Second, contrary to everyday assumptions, males are more likely to be assaulted in public whilst females are more vulnerable to violence in their own homes. For example, statistics for England and Wales show that men are more likely to be victims of assault outdoors and women are most likely to be attacked in their own homes or the home of their attacker (Government Statistical Service, 1994). In Canada in 1994, approximately forty-nine percent of homicides, sixty-one percent of sexual assaults and forty-nine percent of physical assaults occurred in private residences (Statistics Canada, 1995). Most murders (fifty-seven percent) in Australia in 1995 also took place in private dwellings. Assault is the largest category of offenses against the person in Australia and they most frequently occurred in private dwellings.

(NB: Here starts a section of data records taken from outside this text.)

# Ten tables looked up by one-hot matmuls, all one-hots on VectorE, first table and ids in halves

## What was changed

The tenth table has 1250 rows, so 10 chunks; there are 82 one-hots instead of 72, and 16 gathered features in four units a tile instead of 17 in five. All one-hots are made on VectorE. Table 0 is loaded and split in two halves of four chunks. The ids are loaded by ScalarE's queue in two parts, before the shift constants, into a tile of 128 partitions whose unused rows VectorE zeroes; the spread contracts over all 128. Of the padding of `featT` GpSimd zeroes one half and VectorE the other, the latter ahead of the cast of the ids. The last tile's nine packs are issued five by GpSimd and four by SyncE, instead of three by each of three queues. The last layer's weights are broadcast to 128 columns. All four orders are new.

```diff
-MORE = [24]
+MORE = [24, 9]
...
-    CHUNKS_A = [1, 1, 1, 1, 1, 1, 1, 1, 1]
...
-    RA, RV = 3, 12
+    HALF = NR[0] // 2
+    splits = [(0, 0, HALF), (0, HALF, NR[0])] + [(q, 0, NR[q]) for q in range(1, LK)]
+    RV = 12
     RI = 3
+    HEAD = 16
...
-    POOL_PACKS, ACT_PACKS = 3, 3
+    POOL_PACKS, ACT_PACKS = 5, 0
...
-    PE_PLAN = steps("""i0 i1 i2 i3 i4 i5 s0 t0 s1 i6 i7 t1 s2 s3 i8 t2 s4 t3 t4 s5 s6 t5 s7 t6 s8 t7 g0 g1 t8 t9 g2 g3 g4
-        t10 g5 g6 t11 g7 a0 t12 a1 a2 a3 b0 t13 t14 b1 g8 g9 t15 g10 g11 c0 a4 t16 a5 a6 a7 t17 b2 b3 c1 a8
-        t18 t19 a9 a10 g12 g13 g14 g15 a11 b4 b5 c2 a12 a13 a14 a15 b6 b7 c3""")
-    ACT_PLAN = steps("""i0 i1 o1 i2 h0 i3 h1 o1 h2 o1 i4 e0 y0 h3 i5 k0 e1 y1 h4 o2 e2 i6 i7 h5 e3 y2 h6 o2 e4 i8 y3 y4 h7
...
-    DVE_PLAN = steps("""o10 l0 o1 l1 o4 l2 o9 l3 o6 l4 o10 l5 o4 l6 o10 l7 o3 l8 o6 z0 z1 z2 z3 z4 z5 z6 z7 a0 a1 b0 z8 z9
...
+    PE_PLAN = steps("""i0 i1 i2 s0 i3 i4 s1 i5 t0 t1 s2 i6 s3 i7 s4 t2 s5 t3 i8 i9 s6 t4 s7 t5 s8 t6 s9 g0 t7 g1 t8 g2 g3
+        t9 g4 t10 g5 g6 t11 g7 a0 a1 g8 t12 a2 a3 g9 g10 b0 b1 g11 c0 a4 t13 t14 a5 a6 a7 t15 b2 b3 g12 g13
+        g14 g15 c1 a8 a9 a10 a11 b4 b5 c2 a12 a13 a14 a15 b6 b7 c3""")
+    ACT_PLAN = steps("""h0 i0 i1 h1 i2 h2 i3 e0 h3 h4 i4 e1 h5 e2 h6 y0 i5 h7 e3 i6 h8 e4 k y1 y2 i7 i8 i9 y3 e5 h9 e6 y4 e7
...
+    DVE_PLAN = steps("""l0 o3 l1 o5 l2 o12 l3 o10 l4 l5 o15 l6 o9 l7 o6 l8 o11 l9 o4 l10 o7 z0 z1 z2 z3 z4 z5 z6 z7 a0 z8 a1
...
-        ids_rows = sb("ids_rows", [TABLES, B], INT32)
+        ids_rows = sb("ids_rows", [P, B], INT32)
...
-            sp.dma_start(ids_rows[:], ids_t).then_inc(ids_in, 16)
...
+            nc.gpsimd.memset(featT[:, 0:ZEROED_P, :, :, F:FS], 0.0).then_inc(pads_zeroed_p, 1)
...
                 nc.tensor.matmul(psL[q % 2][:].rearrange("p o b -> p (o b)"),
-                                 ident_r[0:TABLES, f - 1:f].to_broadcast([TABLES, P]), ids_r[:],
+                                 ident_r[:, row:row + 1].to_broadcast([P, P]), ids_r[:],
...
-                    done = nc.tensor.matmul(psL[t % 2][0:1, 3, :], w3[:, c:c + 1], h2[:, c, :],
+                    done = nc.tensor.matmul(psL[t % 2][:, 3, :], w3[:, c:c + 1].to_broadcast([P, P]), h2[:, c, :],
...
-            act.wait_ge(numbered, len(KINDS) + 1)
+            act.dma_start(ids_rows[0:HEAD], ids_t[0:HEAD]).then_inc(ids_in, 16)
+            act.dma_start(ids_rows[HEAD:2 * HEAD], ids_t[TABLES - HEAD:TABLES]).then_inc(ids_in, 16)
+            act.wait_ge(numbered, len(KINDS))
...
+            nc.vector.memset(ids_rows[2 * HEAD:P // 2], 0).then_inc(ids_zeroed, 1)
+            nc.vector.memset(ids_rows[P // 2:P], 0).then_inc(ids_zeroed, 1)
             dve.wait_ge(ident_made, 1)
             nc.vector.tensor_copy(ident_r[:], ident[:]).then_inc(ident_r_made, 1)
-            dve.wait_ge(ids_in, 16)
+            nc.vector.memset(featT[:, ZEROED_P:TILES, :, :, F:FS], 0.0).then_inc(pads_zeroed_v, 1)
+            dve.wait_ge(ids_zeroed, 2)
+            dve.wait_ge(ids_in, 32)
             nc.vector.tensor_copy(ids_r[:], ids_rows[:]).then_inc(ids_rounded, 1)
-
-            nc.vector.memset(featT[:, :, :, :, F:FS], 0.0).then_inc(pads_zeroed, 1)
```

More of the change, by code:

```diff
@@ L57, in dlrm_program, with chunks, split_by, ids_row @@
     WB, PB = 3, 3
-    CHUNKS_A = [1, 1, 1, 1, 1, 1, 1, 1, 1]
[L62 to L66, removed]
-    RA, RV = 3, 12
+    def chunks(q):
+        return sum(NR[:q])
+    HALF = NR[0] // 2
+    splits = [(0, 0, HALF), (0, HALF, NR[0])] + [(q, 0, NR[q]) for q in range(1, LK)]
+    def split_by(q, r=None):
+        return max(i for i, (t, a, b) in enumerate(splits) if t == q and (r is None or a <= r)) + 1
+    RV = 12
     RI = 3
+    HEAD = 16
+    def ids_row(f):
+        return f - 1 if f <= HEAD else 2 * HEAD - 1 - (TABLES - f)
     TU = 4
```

In 1995 New Zealand (1996) statistics recorded that approximately fifty-two percent of indecent assaults, seventy seven percent of coercive sexual relations and sixty percent of sexual violation occurred within the home.
Finally, the relationship between perpetrator and victim is also important. Data from the United States, the United Kingdom, Canada, Australia and New Zealand all confirm that heterosexual interpersonal violence, whether homicide, sexual assault or physical assault, is largely committed by persons known to the victim. Moreover, most offenses are committed in circumstances of interpersonal conflict.
Emergent Themes
Gender and Difference
This book coincides with a major theoretical shift in gender and interpersonal violence theories. Coming to terms with the complexities of patriarchy, gender relations, sexuality, subjectivity, colonialism and globalization has prompted a challenge to traditional conceptualizations of the relationship between gender and interpersonal violence. This past decade in particular has produced a proliferation of theories on subjectivity and gender relations, work taken up by a number of feminist scholars (see Flax, 1987; Butler, 1990; Haraway 1990; Hooks, 1990; Nicholson, 1990; Yeatman, 1990; Fraser and Nicholson, 1994). More recently, under the rubric of new sociology of gender theories (Dobash, Dobash and Noaks, 1995), a combination of feminist, poststructural and postmodern theory is attempting to deconstruct these concepts by calling attention to their essentialist girding.4 Poststructural and postmodern theories of gender radically call into question the notion of a pre-social (sexed) body, arguing instead that bodies are configured through social, political and cultural discourses. These theories posit an historical and changeable body, on which all possible configurations of power and signification are inscribed.